At least in terms of the product categories being sold.
Quick commerce’s evolution in India has been one of near-ceaseless expansion—in service coverage, in revenues if not consistent profits, and most visibly, in the sheer range of products they sell. India’s largest quick commerce platforms may have started out dabbling in groceries, but they now offer a huge range of products across electronics, apparel, and even home appliances.
The presence of some of these items, to be frank, defies reason.
I mean, who on Earth wants a new air-conditioner delivered within the hour?
But… there they are. And nevermind that the service professional who has to install the thing will only show up the next day.
The incumbents in quick commerce have spent the past year or so adding category after category to their main apps.
But some of the newer entrants are choosing to go against the grain. Like, 180-degrees against.

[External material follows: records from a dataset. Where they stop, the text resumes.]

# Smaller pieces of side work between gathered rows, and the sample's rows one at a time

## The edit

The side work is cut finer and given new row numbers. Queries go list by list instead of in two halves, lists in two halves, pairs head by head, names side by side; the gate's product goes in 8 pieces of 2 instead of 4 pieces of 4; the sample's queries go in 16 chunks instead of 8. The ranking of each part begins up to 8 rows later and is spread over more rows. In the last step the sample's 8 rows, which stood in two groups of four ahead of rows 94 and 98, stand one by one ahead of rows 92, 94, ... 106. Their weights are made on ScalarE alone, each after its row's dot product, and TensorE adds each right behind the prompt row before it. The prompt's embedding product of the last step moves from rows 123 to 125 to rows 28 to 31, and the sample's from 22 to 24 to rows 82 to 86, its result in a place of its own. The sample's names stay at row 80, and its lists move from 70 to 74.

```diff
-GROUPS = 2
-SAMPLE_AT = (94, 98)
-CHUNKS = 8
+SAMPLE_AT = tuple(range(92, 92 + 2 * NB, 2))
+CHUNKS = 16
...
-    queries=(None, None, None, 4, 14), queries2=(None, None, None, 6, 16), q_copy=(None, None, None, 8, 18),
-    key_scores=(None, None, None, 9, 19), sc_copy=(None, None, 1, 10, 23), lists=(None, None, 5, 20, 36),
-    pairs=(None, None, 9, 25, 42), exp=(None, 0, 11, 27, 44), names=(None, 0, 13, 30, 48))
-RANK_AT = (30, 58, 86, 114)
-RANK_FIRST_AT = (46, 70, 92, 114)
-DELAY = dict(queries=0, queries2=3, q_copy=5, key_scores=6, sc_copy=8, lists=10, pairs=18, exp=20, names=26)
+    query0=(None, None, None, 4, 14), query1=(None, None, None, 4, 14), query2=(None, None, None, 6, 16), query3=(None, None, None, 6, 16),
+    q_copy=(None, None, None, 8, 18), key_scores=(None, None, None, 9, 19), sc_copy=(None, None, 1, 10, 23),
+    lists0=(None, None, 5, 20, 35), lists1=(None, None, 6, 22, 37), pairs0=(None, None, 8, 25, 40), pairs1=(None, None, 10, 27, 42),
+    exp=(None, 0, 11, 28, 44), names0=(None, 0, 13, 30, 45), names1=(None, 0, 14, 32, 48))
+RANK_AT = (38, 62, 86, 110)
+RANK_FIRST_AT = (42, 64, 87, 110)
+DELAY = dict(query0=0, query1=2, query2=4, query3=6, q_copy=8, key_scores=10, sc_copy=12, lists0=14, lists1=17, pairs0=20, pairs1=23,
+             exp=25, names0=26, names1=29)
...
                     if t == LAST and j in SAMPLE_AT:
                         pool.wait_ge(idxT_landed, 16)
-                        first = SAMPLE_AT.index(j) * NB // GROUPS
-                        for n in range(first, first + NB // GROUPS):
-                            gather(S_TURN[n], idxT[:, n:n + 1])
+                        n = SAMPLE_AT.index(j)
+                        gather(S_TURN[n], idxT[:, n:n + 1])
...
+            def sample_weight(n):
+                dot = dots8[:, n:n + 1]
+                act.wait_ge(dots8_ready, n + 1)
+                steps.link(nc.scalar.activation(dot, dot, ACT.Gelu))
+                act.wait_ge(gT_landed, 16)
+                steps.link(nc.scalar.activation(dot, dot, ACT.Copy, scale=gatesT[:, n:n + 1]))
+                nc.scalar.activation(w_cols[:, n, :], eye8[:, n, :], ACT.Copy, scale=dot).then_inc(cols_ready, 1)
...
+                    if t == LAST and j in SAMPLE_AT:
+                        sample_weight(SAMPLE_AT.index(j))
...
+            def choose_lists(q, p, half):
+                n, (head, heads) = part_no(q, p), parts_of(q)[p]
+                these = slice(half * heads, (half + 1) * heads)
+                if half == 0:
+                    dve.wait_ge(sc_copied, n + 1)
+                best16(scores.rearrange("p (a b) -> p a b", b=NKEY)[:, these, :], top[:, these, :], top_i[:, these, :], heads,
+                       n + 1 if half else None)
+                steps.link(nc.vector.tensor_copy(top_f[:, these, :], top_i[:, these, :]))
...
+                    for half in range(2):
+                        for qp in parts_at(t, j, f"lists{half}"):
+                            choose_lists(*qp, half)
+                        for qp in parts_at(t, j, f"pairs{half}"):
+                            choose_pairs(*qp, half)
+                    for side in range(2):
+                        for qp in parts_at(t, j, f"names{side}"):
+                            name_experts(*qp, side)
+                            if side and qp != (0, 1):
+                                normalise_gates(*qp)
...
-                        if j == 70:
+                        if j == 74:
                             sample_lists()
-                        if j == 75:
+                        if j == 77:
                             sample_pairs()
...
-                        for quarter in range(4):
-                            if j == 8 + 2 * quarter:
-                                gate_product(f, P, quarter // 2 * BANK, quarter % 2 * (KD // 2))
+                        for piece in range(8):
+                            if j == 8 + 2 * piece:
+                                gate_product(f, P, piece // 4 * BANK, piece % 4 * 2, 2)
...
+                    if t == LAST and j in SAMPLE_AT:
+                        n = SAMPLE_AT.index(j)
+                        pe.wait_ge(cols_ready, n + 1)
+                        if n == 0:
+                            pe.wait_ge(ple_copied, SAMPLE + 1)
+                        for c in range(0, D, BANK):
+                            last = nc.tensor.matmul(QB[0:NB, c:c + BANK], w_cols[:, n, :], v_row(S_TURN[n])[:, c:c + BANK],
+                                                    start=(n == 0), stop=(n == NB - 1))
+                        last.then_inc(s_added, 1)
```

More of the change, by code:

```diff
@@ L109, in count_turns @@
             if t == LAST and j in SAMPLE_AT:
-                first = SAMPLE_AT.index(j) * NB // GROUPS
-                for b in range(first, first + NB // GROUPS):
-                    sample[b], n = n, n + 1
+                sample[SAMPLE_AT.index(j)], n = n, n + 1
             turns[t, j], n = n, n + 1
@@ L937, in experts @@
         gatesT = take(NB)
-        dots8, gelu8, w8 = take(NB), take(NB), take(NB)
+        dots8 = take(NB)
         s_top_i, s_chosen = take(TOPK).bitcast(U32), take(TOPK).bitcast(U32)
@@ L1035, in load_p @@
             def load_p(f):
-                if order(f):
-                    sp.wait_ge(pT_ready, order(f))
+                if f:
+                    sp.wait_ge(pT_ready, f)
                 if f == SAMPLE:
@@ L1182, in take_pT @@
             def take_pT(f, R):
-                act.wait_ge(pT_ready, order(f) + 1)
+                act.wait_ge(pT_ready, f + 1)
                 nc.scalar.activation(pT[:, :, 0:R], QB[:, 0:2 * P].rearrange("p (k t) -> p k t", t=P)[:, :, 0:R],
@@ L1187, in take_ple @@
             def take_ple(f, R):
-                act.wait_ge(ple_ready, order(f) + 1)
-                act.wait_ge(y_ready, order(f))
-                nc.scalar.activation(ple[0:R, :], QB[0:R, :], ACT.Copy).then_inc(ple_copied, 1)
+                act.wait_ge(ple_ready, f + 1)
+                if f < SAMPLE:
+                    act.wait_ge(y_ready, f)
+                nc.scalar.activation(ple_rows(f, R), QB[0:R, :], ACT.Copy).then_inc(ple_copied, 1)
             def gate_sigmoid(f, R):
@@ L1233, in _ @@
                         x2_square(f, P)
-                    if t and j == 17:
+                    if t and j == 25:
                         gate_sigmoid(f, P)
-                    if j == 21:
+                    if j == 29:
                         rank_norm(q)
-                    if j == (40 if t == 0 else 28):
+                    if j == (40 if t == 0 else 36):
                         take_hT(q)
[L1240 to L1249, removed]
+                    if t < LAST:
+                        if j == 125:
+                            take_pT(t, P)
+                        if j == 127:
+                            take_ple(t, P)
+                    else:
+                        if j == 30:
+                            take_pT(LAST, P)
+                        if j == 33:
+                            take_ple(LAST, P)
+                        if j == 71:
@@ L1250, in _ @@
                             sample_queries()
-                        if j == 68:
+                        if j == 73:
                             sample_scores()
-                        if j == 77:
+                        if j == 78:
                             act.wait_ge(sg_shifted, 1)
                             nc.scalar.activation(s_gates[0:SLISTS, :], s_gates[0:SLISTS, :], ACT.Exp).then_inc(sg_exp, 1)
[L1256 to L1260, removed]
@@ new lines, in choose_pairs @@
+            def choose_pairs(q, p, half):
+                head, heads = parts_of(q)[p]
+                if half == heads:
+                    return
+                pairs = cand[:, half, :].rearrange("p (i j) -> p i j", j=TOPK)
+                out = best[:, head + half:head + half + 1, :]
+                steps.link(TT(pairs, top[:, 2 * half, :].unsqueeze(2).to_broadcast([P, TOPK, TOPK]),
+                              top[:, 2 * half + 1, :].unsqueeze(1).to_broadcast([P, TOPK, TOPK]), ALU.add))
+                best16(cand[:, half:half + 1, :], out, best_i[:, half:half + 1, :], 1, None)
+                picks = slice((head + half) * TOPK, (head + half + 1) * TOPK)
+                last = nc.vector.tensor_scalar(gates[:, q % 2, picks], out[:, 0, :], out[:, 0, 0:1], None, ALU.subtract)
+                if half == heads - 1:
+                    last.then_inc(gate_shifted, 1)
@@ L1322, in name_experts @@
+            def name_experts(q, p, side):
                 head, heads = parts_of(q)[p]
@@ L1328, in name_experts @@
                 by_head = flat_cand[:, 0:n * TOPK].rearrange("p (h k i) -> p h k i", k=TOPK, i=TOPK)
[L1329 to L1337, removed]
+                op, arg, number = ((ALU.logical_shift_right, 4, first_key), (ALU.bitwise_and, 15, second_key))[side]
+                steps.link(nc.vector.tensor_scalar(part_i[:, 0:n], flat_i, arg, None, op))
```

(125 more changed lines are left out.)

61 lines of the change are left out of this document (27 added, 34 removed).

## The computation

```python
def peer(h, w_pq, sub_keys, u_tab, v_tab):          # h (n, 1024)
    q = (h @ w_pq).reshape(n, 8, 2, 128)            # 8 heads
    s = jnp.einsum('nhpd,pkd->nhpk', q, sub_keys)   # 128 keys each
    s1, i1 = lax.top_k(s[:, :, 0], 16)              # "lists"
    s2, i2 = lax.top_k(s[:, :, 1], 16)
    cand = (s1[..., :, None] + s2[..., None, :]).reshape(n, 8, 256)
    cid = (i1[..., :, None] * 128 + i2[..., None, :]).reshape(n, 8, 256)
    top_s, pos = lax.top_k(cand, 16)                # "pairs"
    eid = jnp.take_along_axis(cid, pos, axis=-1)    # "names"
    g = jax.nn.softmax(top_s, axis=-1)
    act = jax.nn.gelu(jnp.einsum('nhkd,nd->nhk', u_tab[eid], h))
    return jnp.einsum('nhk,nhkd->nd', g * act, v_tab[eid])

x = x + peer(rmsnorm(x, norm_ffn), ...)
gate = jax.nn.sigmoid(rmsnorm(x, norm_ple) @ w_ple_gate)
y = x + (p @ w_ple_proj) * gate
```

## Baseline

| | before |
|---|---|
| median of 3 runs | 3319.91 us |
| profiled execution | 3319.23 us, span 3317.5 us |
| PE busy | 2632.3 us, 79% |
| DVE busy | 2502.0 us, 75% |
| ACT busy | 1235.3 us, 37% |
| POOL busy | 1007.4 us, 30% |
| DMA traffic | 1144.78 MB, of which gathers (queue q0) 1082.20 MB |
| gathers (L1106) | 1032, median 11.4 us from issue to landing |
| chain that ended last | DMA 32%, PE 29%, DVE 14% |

Think Slikk Club, which delivers fashion in 60 minutes in Bengaluru and recently raised $10 million. Only one category, nothing else. Or Swish, for food delivery, whose posters I see everywhere in my home locale in the city. Or Snabbit, for home services, which secured $19 million in funding just a week ago.
Verticalisation seems to be the new flavour of the season. But why? Won’t big players with multiple categories do better than niche single-product operations? They have scale, after all, and all the benefits that come with it. That was what Praveen Gopal Krishnan and Rohin Dharmakumar set out to explore in the latest edition of Two by Two. Joining them for the discussion were Sanjay Ramakrishnan, founder and general partner at Multiply Ventures, and Madhav Kasturia, founder and CEO of Zippee.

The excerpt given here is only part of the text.